We've modified the Protected Audience API in several ways to support that one-IG-per-site goal. If you find other ways in which the API design is preventing you from doing this, please point them out to us. As you said, it should be entirely possible to make this work without compromising the underlying privacy model of the API.

[edit:] The canonical Issue for talking about this is #361

thegreatfatzby commented 1 year ago

Got it, read through 361, I'm still wrapping my head around the totality of stuff here, the creative (ad) registration and rendering is one I'm still working on and I'll probably ask questions about that as well later :)

So it sounds like the recommendation is that in my example the individual items (Tennis, FedererForever, etc) would be thought of as atomic "Interests" from the DSPs perspective, and then the bidding function receives one "Interest Group" that is the union of their "Interests" registered previously on that site, and the bidding function at that point can do as it needs with taking the Interest Group and matching interests to bidding logic?

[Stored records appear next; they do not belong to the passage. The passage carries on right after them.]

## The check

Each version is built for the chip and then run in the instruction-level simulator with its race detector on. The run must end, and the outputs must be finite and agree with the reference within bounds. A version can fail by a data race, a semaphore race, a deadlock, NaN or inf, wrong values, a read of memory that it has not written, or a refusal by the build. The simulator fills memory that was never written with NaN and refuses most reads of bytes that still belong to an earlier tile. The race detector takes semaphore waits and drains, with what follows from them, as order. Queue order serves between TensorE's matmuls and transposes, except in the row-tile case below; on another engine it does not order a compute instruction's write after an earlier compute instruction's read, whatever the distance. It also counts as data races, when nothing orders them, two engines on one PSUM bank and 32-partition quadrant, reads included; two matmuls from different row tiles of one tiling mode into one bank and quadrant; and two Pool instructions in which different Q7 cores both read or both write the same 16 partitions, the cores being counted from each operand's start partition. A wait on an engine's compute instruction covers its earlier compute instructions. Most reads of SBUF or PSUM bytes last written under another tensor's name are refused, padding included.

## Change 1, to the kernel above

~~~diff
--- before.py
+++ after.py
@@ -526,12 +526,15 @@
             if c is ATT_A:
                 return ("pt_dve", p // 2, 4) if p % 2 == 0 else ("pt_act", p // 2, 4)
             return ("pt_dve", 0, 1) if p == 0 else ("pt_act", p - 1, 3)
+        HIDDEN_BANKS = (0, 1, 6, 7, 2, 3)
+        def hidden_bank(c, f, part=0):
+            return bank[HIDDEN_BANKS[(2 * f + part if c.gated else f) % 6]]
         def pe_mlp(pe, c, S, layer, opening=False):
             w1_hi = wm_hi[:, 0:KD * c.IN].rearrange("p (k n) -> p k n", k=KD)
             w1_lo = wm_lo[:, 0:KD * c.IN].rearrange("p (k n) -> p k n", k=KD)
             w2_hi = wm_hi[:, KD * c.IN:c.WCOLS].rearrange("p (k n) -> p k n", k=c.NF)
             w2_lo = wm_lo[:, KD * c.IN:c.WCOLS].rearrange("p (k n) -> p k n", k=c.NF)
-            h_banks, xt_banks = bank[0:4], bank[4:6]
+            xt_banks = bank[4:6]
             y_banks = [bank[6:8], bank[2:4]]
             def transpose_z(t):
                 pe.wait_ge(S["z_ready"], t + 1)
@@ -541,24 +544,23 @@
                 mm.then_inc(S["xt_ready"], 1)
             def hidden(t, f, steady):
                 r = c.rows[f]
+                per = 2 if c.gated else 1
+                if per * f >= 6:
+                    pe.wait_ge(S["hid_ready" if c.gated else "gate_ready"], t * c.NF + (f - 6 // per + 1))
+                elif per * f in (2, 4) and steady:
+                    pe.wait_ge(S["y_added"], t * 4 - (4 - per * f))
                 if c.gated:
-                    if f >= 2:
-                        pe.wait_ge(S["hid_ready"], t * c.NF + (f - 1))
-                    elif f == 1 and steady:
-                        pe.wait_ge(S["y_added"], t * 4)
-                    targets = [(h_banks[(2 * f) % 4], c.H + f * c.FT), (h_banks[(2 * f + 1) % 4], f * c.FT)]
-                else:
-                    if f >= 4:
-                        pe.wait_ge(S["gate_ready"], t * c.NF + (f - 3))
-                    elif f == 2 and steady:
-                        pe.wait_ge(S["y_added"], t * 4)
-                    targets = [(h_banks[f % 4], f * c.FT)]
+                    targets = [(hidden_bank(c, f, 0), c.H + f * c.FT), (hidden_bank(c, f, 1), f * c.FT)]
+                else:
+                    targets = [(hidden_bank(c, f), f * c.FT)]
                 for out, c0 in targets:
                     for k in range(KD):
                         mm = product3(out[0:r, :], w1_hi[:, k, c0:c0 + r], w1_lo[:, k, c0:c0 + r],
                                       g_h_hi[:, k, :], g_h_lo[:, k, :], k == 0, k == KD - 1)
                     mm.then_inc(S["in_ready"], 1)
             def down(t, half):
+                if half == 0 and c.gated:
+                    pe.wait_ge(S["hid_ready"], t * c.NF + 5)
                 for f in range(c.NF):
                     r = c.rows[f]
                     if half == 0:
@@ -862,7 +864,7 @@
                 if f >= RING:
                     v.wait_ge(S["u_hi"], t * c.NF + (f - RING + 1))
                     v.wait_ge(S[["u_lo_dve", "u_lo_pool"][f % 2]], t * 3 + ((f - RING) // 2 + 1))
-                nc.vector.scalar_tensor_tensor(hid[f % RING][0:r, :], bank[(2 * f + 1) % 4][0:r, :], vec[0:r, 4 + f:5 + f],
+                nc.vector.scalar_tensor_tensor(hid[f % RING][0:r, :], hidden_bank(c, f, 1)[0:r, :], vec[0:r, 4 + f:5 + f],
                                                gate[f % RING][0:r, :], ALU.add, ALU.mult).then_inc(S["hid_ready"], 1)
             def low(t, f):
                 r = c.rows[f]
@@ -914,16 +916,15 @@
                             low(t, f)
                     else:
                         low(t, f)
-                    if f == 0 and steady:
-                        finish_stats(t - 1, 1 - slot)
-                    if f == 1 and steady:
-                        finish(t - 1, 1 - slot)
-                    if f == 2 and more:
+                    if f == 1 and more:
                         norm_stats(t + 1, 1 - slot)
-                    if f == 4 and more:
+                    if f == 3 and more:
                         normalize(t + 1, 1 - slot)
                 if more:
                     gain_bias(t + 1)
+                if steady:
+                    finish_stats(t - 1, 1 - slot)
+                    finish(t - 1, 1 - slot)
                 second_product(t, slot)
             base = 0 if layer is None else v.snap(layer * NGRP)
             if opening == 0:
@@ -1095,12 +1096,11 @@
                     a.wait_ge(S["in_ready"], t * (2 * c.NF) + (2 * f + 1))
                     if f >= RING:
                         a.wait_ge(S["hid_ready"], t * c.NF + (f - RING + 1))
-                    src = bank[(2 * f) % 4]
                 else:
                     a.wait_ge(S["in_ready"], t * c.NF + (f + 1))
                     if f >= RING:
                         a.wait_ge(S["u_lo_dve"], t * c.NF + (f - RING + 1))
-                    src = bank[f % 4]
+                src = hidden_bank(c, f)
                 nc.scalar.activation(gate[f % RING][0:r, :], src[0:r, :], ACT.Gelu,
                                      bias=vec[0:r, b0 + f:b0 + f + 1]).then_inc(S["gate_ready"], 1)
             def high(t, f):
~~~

thegreatfatzby commented 1 year ago

I'll ask separately as it's much different, but I'm curious what discussion there has been about the cross-device-same-"site" case I referenced.

If I'm logged into the same type of user-agent on different devices, perhaps Chrome for instance, and I visit Nike on both but for whatever reason am not logged in on Nike.com, will the "Nike bidding function" be able to access my Interest Groups from both Nike.com visits in either location?

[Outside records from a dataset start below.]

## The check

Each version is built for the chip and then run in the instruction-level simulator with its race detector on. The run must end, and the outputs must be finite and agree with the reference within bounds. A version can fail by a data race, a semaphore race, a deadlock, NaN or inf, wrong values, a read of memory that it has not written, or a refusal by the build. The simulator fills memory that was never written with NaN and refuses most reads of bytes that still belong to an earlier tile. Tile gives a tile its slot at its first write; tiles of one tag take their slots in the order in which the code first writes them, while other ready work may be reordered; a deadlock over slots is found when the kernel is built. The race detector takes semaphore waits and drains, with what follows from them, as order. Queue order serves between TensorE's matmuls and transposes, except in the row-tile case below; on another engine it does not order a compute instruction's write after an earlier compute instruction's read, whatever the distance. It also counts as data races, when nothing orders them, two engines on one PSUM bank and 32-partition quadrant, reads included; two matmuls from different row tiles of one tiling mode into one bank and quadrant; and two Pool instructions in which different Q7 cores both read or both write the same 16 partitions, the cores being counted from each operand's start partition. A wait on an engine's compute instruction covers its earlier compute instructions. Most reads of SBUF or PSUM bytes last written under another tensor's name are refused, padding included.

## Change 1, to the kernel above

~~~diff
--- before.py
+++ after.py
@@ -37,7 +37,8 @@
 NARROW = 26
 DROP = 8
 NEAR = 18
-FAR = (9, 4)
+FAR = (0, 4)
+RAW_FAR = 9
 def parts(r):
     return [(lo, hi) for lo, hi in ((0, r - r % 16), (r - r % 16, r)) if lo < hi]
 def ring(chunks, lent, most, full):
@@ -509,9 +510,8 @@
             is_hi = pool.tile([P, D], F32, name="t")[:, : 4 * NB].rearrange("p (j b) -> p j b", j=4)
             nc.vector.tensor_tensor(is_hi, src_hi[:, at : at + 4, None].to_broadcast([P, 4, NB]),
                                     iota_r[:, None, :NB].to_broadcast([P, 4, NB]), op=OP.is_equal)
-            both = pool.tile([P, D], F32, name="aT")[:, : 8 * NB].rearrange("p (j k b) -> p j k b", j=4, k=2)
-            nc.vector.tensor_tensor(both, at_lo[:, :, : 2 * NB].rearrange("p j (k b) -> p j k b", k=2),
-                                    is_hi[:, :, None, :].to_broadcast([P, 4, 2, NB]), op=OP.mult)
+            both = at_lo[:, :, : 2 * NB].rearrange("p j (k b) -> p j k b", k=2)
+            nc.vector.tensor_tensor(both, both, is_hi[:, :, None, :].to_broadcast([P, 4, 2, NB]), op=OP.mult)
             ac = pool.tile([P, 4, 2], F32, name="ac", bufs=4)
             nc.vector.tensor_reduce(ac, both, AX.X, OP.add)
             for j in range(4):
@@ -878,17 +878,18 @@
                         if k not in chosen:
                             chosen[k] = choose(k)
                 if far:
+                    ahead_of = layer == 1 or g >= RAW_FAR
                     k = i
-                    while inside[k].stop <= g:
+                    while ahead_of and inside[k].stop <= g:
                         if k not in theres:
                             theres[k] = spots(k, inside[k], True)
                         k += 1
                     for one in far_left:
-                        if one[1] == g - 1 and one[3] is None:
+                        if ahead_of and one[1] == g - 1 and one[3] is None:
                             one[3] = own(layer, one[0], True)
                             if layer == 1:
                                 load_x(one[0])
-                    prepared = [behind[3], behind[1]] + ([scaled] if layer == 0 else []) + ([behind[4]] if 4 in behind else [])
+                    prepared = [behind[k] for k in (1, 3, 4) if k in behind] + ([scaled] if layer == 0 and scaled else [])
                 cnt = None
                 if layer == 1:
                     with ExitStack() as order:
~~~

I ask b/c while this would not be doable/tolerable/etc in "ad tech classic", I'm not sure it violates (1) or (2). (For the purposes of this question I'm ignoring how this would happen and only asking about it relates the privacy thinking overall).

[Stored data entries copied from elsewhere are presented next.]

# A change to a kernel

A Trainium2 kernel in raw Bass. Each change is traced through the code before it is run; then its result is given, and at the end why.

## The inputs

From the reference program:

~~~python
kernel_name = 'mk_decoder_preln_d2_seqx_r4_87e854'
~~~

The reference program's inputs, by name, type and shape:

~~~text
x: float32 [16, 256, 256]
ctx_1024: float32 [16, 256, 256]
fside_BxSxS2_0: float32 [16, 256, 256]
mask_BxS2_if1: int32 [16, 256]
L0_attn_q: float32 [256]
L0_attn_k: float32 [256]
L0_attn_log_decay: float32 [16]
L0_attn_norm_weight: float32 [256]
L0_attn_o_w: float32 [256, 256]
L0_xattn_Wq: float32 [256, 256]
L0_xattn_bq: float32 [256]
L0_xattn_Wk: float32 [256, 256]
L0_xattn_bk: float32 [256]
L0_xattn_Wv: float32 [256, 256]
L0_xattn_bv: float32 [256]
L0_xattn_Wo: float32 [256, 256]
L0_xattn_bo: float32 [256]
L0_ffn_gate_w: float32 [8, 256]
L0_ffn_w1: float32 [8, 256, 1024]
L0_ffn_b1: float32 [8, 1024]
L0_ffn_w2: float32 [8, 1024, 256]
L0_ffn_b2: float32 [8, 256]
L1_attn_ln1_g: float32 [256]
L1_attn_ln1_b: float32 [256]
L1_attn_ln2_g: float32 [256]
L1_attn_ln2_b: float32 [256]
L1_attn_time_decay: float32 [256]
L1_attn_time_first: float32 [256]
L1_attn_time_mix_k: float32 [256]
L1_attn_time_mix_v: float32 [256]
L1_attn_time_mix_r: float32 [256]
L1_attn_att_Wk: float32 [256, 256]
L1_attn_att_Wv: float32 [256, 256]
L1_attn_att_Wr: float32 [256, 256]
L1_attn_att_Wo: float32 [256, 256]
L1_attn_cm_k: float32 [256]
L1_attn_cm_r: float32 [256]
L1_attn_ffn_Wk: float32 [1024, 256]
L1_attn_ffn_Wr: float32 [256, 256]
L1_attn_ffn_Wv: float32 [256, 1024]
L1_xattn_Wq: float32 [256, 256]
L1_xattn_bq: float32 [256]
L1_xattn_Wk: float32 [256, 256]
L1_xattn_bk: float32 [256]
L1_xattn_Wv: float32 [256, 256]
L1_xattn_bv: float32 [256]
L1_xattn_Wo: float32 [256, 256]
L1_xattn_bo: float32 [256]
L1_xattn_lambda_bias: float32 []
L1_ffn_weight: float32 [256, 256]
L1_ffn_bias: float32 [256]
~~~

michaelkleber commented 1 year ago

So it sounds like the recommendation is that in my example the individual items (Tennis, FedererForever, etc) would be thought of as atomic "Interests" from the DSPs perspective, and then the bidding function receives one "Interest Group" that is the union of their "Interests" registered previously on that site, and the bidding function at that point can do as it needs with taking the Interest Group and matching interests to bidding logic?

This isn't necessarily "the recommendation" — there are lots of ways to use the API, and we hope it is flexible enough to support many flows. But what you describe is indeed an approach that seems to work well in practice, and which we want to support.

If I'm logged into the same type of user-agent on different devices, perhaps Chrome for instance, and I visit Nike on both but for whatever reason am not logged in on Nike.com, will the "Nike bidding function" be able to access my Interest Groups from both Nike.com visits in either location?

We have not worked on the cross-device question for this API. I can think of a bunch of different points of view here, so it seems like an interesting topic for future discussion.

thegreatfatzby commented 1 year ago

"The" vs "a", good point, thanks.

Yes, I can also think of many points of view :) .

What is the right way to proceed here, would I open up an issue for specific discussion, try to get that on the docket for the group talk one week?

michaelkleber commented 1 year ago

Yup! Open a new issue if you want a clean place to describe the gap you're hoping to fill, and then add your topic to the agenda suggestion list for the every-other-week phone call (call logistics and doc link are in #88).